Sur les autres demandes :
Compte tenu de l’issue du présent litige, il convient d’infirmer le jugement déféré en ce qu’il a condamné M. [W] à verser une somme de 500 euros à M. [K] sur le fondement de l’article 700 du code de procédure civile au titre des frais irrépétibles de première instance, de dire qu’il n’y a pas lieu à application de l’article 700 du code de procédure civile et de les débouter de leurs demandes subséquentes au titre des frais irrépétibles de première instance et d’appel.

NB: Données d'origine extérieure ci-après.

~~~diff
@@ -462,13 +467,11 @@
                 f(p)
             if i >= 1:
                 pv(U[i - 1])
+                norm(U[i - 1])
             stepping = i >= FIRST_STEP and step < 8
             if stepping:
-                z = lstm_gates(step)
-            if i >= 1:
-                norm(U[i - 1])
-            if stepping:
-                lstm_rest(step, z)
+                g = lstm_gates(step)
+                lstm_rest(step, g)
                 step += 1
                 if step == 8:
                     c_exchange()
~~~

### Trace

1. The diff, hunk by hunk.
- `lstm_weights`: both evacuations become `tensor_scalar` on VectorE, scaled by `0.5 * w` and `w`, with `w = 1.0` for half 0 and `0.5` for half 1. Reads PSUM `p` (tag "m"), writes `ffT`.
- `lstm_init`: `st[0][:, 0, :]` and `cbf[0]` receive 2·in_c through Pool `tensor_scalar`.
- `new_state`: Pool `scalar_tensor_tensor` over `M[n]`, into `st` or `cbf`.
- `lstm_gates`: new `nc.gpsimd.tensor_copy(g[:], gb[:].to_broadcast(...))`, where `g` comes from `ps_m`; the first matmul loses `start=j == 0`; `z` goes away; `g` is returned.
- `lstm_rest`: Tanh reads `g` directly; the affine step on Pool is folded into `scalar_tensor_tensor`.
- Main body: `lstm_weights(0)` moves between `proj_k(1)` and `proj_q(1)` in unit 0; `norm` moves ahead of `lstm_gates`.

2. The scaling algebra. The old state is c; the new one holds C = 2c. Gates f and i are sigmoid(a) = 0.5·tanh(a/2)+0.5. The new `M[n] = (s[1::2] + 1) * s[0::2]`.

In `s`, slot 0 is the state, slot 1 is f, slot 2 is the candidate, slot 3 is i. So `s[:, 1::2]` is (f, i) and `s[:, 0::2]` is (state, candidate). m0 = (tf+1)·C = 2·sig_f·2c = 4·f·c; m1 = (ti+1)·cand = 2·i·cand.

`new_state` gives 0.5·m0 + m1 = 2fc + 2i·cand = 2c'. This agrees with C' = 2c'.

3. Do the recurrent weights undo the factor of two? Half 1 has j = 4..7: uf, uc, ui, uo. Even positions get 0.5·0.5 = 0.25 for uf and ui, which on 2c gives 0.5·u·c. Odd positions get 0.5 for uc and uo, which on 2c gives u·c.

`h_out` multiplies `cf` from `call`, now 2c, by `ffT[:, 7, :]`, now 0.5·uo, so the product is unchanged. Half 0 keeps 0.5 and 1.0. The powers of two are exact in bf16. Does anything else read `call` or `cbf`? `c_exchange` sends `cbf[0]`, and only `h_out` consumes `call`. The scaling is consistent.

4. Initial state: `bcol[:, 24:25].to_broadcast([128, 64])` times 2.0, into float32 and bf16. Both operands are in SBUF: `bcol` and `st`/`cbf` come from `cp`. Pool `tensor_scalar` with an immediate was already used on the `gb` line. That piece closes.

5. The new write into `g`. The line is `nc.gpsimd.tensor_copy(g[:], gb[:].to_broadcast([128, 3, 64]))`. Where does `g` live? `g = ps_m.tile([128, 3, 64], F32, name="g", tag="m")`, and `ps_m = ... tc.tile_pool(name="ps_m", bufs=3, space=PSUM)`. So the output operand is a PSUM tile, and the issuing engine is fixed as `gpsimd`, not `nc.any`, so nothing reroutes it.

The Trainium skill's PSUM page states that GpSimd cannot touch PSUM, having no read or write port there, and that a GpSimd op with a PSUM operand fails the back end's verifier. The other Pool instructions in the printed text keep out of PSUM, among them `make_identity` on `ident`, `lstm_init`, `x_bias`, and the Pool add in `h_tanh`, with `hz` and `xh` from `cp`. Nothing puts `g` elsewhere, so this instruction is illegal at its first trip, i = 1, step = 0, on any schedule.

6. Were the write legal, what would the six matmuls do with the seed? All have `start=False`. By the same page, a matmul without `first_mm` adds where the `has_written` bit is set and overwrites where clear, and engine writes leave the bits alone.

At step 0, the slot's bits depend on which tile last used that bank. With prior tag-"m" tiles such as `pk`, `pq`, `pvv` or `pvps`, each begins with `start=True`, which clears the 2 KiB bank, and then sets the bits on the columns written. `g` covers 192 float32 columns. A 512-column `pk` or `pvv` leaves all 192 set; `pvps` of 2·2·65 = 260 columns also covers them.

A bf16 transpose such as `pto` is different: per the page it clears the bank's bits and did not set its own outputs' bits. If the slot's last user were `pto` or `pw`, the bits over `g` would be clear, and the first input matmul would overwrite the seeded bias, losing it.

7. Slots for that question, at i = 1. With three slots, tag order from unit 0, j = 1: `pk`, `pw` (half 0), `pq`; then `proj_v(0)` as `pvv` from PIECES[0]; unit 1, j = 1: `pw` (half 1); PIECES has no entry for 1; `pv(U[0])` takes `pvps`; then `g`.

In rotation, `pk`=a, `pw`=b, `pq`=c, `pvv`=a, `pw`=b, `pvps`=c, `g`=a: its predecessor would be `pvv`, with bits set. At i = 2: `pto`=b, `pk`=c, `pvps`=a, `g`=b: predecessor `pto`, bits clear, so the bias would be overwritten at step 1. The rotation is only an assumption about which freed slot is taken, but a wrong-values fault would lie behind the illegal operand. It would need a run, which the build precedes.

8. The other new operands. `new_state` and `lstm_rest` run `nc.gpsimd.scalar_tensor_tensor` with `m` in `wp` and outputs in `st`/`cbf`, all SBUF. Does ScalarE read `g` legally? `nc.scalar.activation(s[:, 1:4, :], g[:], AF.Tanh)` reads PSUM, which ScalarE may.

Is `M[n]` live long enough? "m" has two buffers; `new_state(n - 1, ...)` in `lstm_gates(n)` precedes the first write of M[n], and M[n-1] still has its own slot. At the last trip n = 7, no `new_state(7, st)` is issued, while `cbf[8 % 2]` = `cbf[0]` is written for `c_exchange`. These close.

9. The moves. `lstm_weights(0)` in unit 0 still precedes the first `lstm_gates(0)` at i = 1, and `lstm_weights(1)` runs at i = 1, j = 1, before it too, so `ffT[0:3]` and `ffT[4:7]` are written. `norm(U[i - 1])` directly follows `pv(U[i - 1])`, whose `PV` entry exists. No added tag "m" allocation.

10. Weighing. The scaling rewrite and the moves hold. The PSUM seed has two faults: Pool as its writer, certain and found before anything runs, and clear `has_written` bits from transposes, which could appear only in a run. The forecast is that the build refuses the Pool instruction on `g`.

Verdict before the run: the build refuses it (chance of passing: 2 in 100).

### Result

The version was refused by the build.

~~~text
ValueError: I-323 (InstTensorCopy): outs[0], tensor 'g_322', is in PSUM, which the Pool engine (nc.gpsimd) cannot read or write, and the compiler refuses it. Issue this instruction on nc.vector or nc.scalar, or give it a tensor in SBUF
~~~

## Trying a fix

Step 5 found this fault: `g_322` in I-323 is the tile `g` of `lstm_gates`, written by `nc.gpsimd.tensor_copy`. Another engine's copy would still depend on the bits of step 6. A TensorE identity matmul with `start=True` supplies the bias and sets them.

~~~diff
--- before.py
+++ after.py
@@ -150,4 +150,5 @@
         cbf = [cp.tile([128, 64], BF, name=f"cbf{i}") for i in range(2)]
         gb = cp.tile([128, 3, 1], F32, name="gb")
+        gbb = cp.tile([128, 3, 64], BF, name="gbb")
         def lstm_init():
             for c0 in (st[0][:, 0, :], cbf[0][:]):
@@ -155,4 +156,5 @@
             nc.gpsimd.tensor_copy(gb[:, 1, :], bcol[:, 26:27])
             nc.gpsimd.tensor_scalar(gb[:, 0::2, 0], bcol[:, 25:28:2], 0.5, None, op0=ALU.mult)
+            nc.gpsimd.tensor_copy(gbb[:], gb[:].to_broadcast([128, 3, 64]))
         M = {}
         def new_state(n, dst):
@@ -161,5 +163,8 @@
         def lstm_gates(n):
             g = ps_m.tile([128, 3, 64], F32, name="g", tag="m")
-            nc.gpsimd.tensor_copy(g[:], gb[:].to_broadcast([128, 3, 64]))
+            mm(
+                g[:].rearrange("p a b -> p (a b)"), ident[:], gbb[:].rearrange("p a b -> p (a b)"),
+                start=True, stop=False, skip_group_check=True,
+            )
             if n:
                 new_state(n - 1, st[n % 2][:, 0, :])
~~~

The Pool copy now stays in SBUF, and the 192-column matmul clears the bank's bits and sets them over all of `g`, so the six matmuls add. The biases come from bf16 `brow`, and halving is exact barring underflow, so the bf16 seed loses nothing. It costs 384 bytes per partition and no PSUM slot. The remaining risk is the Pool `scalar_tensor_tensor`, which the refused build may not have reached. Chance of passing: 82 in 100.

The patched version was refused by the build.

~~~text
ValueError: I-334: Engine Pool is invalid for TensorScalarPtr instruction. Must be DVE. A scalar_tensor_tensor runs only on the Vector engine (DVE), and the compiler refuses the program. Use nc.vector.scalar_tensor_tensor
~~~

Chaque partie supportera la charge de ses propres dépens de première instance et d’appel.
PAR CES MOTIFS :
La cour, statuant publiquement, par arrêt contradictoire, mis à disposition au greffe et en dernier ressort,
Confirme le jugement rendu le 14 décembre 2023 par le conseil de prud’hommes de Pointe-à-Pitre entre M. [W] [B] [C] et M. [K] [J] [F], sauf en ce qu’il a :
— constaté que M. [W] [B] avait utilisé son téléphone portable de façon abusive au sein de l’entreprise et avait fait preuve d’un manque de loyauté envers cette dernière ce qui s’analyse en une faute grave,
— condamné M. [K] [J] [F] à verser à M. [W] [B] [C] une somme de 1600,12 euros à titre d’indemnité pour non respect de la procédure de licenciement,
— jugé que c’était à bon droit que M. [W] [B] avait été licencié pour faute grave,
— débouté M. [W] [B] de ses demandes de versement d’une indemnité compensatrice de préavis et des congés payés y afférentes, d’une indemnité légale de licenciement et de dommages et intérêts pour défaut de portabilité,
— condamné M. [W] [B] à verser à M. [K] [J] une somme de 500 euros sur le fondement des dispositions de l’article 700 du code de procédure civile au titre des frais irrépétibles de première instance,
Infirmant et statuant à nouveau sur ces chefs de demandes,
Dit que le licenciement de M. [W] [B] repose sur une faute sérieuse constitutive d’une cause réelle et sérieuse,
Condamne M. [K] [J] à verser à M. [W] [B] les sommes suivantes :
— 1823,07 euros à titre d’indemnité pour non respect de la procédure de licenciement,
— 3646,14 euros à titre d’indemnité compensatrice de préavis,
— 364,61 euros à titre d’indemnité compensatrice de congés payés sur préavis,
— 2164,82 euros à titre d’indemnité légale de licenciement,
— 200 euros au titre de dommages et intérêts pour défaut de portabilité,
Y joutant,
Dit n’y avoir lieu à application de l’article 700 du code de procédure civile au titre des frais irrépétibles de première instance et d’appel et déboute les parties de leurs demandes subséquentes,
Chaque partie supportera ma charge de ses propres dépens de première instance et d’appel.